Unable to export Microsoft/Phi-3-small-8k-instruct ONNX model on CPU (Ubuntu 22.04.4 LTS) #908

Kamalrajkannan · 2024-09-20T09:52:31Z

Export Microsoft/Phi-3-small-8k-instruct ONNX model on CPU (Ubuntu 22.04.4 LTS)

As per suggestion, I referred to ONNX Runtime Build Documentation and followed the steps below:

git clone https://github.com/microsoft/onnxruntime-genai
cd onnxruntime-genai
curl -L https://github.com/microsoft/onnxruntime/releases/download/v1.19.2/onnxruntime-linux-x64-1.19.2.tgz -o onnxruntime-linux-x64-1.19.2.tgz && \
tar xvzf onnxruntime-linux-x64-1.19.2.tgz && \
mv onnxruntime-linux-x64-1.19.2 ort
python build.py --config Release
python3 builder.py -m microsoft/Phi-3-small-8k-instruct -o phi3_small8k -e cpu -p fp16

However, I encountered the following error:
AssertionError: Flash Attention is not available, but is needed for dense attention.

Detailed Trace:

Valid precision + execution provider combinations are: FP32 CPU, FP32 CUDA, FP16 CUDA, FP16 DML, INT4 CPU, INT4 CUDA, INT4 DML
Extra options: {}
/proj_sw/user_dev/kkannan/sep20_phi3_setup/kamal_3_10_12/lib/python3.10/site-packages/transformers/models/auto/configuration_auto.py:961: FutureWarning: The `use_auth_token` argument is deprecated and will be removed in v5 of Transformers. Please use `token` instead.
 warnings.warn(
/proj_sw/user_dev/kkannan/sep20_phi3_setup/kamal_3_10_12/lib/python3.10/site-packages/transformers/tokenization_utils_base.py:1601: FutureWarning: `clean_up_tokenization_spaces` was not set. It will be set to `True` by default. This behavior will be depracted in transformers v4.45, and will be then set to `False` by default. For more details check this issue: https://github.com/huggingface/transformers/issues/31884
 warnings.warn(
/proj_sw/user_dev/kkannan/sep20_phi3_setup/onnxruntime-genai/builder.py:2509: UserWarning: Sparse CSR tensor support is in beta state. If you miss a functionality in the sparse tensor support, please submit a feature request to https://github.com/pytorch/pytorch/issues. (Triggered internally at ../aten/src/ATen/SparseCsrTensorImpl.cpp:53.)
 block_mask_dense_output = [xi.to_sparse_csr() for xi in block_mask_dense_output]
/proj_sw/user_dev/kkannan/sep20_phi3_setup/kamal_3_10_12/lib/python3.10/site-packages/transformers/models/auto/auto_factory.py:469: FutureWarning: The `use_auth_token` argument is deprecated and will be removed in v5 of Transformers.
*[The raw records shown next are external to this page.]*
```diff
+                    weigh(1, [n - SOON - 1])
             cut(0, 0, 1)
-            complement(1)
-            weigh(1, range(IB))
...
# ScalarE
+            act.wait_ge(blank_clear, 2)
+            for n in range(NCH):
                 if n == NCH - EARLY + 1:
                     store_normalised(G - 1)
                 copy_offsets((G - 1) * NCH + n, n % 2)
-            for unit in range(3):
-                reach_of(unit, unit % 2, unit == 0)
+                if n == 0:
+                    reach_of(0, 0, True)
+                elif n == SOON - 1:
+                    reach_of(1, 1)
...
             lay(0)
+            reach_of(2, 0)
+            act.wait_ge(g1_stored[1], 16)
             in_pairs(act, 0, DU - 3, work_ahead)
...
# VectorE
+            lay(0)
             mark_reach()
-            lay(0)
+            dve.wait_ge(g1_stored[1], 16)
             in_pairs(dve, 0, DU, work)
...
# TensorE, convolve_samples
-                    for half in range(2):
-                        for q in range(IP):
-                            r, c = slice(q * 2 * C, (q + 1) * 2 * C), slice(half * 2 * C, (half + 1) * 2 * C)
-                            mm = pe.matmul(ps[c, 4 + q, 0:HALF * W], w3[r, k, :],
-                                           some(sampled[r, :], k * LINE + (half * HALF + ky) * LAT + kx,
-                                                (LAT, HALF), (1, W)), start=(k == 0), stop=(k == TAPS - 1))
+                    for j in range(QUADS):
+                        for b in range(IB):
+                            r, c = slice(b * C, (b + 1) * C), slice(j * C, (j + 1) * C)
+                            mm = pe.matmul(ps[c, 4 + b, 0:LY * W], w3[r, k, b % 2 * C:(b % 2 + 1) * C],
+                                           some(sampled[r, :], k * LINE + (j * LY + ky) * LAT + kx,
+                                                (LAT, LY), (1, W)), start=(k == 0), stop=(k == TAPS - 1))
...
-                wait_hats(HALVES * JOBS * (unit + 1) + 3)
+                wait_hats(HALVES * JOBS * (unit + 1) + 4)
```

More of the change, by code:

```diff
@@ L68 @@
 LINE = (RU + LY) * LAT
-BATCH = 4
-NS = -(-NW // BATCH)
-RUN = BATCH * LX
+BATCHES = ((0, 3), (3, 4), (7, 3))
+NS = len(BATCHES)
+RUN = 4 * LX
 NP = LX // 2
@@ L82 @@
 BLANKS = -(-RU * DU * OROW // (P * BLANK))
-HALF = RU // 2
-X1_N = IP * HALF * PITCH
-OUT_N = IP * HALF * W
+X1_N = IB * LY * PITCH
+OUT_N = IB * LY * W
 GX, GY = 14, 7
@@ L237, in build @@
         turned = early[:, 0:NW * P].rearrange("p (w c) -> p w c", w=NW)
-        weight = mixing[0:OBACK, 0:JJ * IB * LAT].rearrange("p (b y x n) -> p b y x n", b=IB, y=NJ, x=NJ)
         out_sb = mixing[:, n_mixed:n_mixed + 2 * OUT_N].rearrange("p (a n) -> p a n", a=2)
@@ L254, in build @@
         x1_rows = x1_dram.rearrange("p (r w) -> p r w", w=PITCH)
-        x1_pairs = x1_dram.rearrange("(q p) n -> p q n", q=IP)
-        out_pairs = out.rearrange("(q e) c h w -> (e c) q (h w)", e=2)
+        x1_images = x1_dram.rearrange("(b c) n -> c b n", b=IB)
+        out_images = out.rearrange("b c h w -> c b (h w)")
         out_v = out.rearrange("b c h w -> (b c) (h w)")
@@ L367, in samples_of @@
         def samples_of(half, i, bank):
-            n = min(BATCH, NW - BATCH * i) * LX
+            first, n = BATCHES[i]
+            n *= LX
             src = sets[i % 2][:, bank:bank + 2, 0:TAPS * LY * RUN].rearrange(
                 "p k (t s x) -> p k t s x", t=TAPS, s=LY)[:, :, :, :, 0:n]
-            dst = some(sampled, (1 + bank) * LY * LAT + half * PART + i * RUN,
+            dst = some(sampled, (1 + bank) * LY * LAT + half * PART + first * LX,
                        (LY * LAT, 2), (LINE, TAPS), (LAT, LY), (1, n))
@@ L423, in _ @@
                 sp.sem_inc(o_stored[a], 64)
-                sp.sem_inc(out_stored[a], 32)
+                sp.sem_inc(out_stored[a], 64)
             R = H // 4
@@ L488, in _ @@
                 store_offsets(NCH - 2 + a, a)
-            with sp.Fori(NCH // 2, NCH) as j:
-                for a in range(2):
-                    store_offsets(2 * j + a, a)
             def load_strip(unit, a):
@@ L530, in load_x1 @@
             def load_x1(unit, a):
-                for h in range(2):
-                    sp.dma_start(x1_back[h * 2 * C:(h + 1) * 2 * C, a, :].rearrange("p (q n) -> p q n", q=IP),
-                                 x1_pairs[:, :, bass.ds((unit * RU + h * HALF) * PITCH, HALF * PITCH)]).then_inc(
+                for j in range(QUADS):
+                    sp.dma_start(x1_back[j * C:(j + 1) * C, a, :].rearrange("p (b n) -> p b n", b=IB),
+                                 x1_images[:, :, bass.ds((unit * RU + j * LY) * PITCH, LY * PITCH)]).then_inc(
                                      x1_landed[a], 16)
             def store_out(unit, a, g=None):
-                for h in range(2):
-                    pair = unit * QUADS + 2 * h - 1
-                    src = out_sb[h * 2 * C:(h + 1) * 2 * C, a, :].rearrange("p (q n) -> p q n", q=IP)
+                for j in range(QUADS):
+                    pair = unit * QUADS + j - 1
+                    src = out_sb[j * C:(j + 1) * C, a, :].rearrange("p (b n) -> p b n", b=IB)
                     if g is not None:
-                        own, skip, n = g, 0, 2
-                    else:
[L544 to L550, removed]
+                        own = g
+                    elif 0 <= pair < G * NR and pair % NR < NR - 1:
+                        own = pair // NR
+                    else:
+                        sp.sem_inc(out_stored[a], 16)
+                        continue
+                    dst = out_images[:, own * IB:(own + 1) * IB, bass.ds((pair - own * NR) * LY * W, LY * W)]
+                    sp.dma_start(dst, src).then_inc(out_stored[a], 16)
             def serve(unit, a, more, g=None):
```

Please use `token` instead.
 warnings.warn(
2024-09-20 08:54:16,513 transformers_modules.microsoft.Phi-3-small-8k-instruct.1535ae26fb4faada95c6950e8bc6e867cdad6b00.modeling_phi3_small [INFO] - Layer 2 is using dense attention since it is divisible by 2
Traceback (most recent call last):
 File "/proj_sw/user_dev/kkannan/sep20_phi3_setup/onnxruntime-genai/builder.py", line 2872, in <module>
  create_model(args.model_name, args.input, args.output, args.precision, args.execution_provider, args.cache_dir, **extra_options)
 File "/proj_sw/user_dev/kkannan/sep20_phi3_setup/onnxruntime-genai/builder.py", line 2764, in create_model
  onnx_model.make_model(input_path)
 File "/proj_sw/user_dev/kkannan/sep20_phi3_setup/onnxruntime-genai/builder.py", line 1762, in make_model
  model = AutoModelForCausalLM.from_pretrained(self.model_name_or_path, cache_dir=self.cache_dir, use_auth_token=True, trust_remote_code=True, **extra_kwargs)
 File "/proj_sw/user_dev/kkannan/sep20_phi3_setup/kamal_3_10_12/lib/python3.10/site-packages/transformers/models/auto/auto_factory.py", line 559, in from_pretrained
  return model_class.from_pretrained(
 File "/proj_sw/user_dev/kkannan/sep20_phi3_setup/kamal_3_10_12/lib/python3.10/site-packages/transformers/modeling_utils.py", line 3832, in from_pretrained
  model = cls(config, *model_args, **model_kwargs)
 File "/home/kkannan/.cache/huggingface/modules/transformers_modules/microsoft/Phi-3-small-8k-instruct/1535ae26fb4faada95c6950e8bc6e867cdad6b00/modeling_phi3_small.py", line 903, in __init__
  self.model = Phi3SmallModel(config)
 File "/home/kkannan/.cache/huggingface/modules/transformers_modules/microsoft/Phi-3-small-8k-instruct/1535ae26fb4faada95c6950e8bc6e867cdad6b00/modeling_phi3_small.py", line 745, in __init__
  self.layers = nn.ModuleList([Phi3SmallDecoderLayer(config, layer_idx) for layer_idx in range(config.num_hidden_layers)])
 File "/home/kkannan/.cache/huggingface/modules/transformers_modules/microsoft/Phi-3-small-8k-instruct/1535ae26fb4faada95c6950e8bc6e867cdad6b00/modeling_phi3_small.py", line 745, in <listcomp>
  self.layers = nn.ModuleList([Phi3SmallDecoderLayer(config, layer_idx) for layer_idx in range(config.num_hidden_layers)])
 File "/home/kkannan/.cache/huggingface/modules/transformers_modules/microsoft/Phi-3-small-8k-instruct/1535ae26fb4faada95c6950e8bc6e867cdad6b00/modeling_phi3_small.py", line 651, in __init__
  self.self_attn = Phi3SmallSelfAttention(config, layer_idx)
 File "/home/kkannan/.cache/huggingface/modules/transformers_modules/microsoft/Phi-3-small-8k-instruct/1535ae26fb4faada95c6950e8bc6e867cdad6b00/modeling_phi3_small.py", line 218, in __init__
  assert is_flash_attention_available, "Flash Attention is not available, but is needed for dense attention"
AssertionError: Flash Attention is not available, but is needed for dense attention

Note: I verified my build by exporting the Phi-3-min-4k-instruct model successfully.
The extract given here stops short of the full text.